So not only will the Loser Community enjoy its 22nd annual Flushies
awards banquet (in potluck form) and songfest safe from the elements,
Robin says we can go into her barn — or even drive to it — and pet the
goats, chickens and various other fauna at RK acres, her little farm in
Lothian, Md., in Anne Arundel County. She just suggests that you not
wear your best shoes — and that when you take them off when you come
into the house, you might not want to be wearing your most holey socks.
If you care.
The Diallos — Robin is a 15-time Loser and notable prize-donor — are
welcoming some 60 of us for the entire afternoon, from noon to about 6,
so that we can take time after the structured festivities and lunch to
tour the grounds and commune with the horses, llama, sheep, peacocks and
sundry other fauna. And of course there’s always a chance that sunshine
could make an unscheduled appearance. (Well, that would be a 1-in-10
chance.)
Meanwhile, I’ve just printed out 55 copies of each of three
custom-written song parodies — actually two parodies and a poem — that
were written by Loser Extraordinaire Nan Reiner with contributions from
other LEs as well. They are fabulous. And emcee Kyle Hendrickson has
prepared a second edition of his Loser Jeopardy game, which he debuted
at last year’s Flushies, at Danielle Nowlin’s house in Virginia.
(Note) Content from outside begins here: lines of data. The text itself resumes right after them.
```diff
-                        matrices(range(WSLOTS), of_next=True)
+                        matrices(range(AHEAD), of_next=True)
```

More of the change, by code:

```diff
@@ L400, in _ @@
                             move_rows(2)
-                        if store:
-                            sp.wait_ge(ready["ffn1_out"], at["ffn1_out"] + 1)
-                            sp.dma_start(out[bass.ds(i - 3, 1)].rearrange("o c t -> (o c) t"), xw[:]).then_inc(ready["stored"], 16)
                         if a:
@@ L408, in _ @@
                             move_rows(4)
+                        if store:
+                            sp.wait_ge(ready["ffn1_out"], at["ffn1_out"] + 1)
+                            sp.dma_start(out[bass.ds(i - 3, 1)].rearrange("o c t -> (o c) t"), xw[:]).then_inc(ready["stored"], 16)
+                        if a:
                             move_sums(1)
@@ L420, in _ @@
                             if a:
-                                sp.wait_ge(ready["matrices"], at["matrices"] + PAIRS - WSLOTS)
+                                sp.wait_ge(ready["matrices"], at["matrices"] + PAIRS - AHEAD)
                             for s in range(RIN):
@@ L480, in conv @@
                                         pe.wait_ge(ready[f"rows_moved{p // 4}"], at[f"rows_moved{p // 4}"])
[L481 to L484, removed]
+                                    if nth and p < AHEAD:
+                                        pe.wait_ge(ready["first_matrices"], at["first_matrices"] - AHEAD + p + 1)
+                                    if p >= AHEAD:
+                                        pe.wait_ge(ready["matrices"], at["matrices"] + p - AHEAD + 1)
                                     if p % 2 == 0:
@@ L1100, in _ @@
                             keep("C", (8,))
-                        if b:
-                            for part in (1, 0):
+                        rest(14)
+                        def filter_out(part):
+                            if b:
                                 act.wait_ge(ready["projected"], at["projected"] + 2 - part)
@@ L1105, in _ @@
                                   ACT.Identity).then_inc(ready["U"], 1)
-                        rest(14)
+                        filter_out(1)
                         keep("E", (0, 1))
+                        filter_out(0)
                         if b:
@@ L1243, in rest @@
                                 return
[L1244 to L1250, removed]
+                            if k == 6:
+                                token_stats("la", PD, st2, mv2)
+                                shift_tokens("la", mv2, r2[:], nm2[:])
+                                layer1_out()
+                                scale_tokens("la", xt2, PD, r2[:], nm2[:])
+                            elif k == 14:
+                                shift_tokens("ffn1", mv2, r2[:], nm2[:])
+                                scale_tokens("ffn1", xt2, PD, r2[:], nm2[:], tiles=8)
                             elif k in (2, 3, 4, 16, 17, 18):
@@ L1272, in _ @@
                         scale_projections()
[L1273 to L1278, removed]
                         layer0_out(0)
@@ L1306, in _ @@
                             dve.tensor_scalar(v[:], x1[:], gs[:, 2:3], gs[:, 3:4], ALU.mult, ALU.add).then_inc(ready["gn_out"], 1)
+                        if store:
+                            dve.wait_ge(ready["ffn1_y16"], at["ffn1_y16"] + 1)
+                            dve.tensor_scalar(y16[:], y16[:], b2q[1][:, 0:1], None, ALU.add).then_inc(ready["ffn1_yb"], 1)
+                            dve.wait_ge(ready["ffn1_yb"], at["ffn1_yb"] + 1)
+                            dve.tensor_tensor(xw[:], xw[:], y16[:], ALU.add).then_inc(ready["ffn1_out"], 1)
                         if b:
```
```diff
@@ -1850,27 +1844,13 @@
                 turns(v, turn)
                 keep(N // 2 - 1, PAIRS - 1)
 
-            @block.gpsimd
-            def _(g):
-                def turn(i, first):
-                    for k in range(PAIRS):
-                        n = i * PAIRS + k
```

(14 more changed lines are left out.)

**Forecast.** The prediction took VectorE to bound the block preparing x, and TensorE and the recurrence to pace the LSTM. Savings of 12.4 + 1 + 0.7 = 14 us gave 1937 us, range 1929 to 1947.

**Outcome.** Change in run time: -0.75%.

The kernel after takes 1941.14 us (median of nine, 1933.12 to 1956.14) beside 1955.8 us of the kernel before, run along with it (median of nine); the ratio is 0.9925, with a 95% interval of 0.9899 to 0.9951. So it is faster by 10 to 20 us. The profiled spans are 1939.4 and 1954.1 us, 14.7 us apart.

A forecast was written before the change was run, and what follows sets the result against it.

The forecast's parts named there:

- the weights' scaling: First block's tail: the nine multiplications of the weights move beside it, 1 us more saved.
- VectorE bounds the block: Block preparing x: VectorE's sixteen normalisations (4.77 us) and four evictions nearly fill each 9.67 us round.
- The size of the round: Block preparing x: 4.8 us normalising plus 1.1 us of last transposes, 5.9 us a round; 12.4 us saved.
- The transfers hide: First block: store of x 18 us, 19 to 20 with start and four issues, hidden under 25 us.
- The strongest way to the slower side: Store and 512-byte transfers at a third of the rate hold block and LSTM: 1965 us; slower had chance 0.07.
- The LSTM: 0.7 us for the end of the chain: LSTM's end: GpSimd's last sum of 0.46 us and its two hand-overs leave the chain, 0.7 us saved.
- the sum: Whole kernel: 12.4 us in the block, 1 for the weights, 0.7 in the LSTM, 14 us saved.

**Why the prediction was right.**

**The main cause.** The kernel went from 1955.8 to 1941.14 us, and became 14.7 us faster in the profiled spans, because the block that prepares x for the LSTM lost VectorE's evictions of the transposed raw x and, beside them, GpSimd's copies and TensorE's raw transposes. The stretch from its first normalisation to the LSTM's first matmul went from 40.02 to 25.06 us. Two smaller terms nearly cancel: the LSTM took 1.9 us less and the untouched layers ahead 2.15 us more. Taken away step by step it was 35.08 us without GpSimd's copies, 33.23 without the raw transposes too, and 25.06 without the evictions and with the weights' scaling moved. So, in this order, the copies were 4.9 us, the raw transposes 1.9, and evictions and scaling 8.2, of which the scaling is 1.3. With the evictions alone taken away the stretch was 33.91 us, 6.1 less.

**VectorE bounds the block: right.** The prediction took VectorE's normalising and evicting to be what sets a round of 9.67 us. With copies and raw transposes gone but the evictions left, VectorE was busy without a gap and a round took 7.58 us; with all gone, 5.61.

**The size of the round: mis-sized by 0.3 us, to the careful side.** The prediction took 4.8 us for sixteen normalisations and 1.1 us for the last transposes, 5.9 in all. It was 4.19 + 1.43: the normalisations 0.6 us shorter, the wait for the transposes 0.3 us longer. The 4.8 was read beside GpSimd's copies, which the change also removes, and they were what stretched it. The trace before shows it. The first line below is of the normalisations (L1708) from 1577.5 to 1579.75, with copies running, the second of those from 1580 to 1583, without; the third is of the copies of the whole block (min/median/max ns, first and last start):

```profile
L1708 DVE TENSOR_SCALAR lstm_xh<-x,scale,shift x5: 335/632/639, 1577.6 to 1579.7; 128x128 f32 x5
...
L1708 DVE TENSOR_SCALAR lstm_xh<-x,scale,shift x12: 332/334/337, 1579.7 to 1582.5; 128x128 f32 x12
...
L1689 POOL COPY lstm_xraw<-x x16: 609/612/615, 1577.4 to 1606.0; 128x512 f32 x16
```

I’m delighted to report that the Loser of the Year, the Rookie of the
Year and possibly some Other Things of the Year will be in attendance to
be showered with honors as well as with precipitation, as will our
newest Hall of Fame member, Jeff Contompasis, and Double Haller Brendan
Beary. Nan is coming up from Florida just for the Flushies and Sunday’s
Washington Post Hunt, while Matt Monitto is coming down from Connecticut
for same. And as usual there will be lots of veteran Losers as well as
some who’ll be joining us for the first time. And Mae Scanlan will be
our keyboardist.
The presentations, songs, Jeopardy, Empress-heckling, etc., will start
around 2 p.m. and run for an hour or so. Before that we’ll schmooze and
eat, and afterward we’ll do more of the same.
While we hit the 60-person mark in RSVPs earlier this week, there were
some late cancellations, and so /*it’s not too late to decide to come *
/and to tell Flushies Pooh-Bah Elden Carnahan. (elden.carnahan (at)
gmail (dot) com.) He’s asking each of us to pony (hahaha) up a big $5 to
cover miscellaneous expenses; you can pay him at the event.
I’ve also promised Door Prize Queen Pie Snelson that I will be bringing
ten (10) pieces of miscellaneous crap to be wrapped up and “awarded.”
And I just may, finally, regift to Robin the amazing carved-wood ashtray
she sent me as a possible Invite prize (not EVER) from the Philippines,
featuring a carved-wood life-size erect phallus.
The Philippines was just one of the many places around the world from
which Robin has sent us prizes: As a State Department diplomat, she’s
reported to us from Malawi (the famous mcedo penis cap), Senegal, New
Delhi and Kabul. And be sure, at the Flushies, to wish her well on her
next posting, this fall: She’ll be the public affairs officer in
Baghdad. For a year. For the second time.
*EXTENDED DEADLINE FOR YOUR DEAD LINES*
Once in a while I remember that there’s a holiday a couple of Mondays
from now and I’ll give you an extra day to file entries. It’s more of a
tradition, though, than a necessity: Back in the early days of the
Invite — we started in 1993 — a lot of people needed to get back to the
office fax machine to send us their entries.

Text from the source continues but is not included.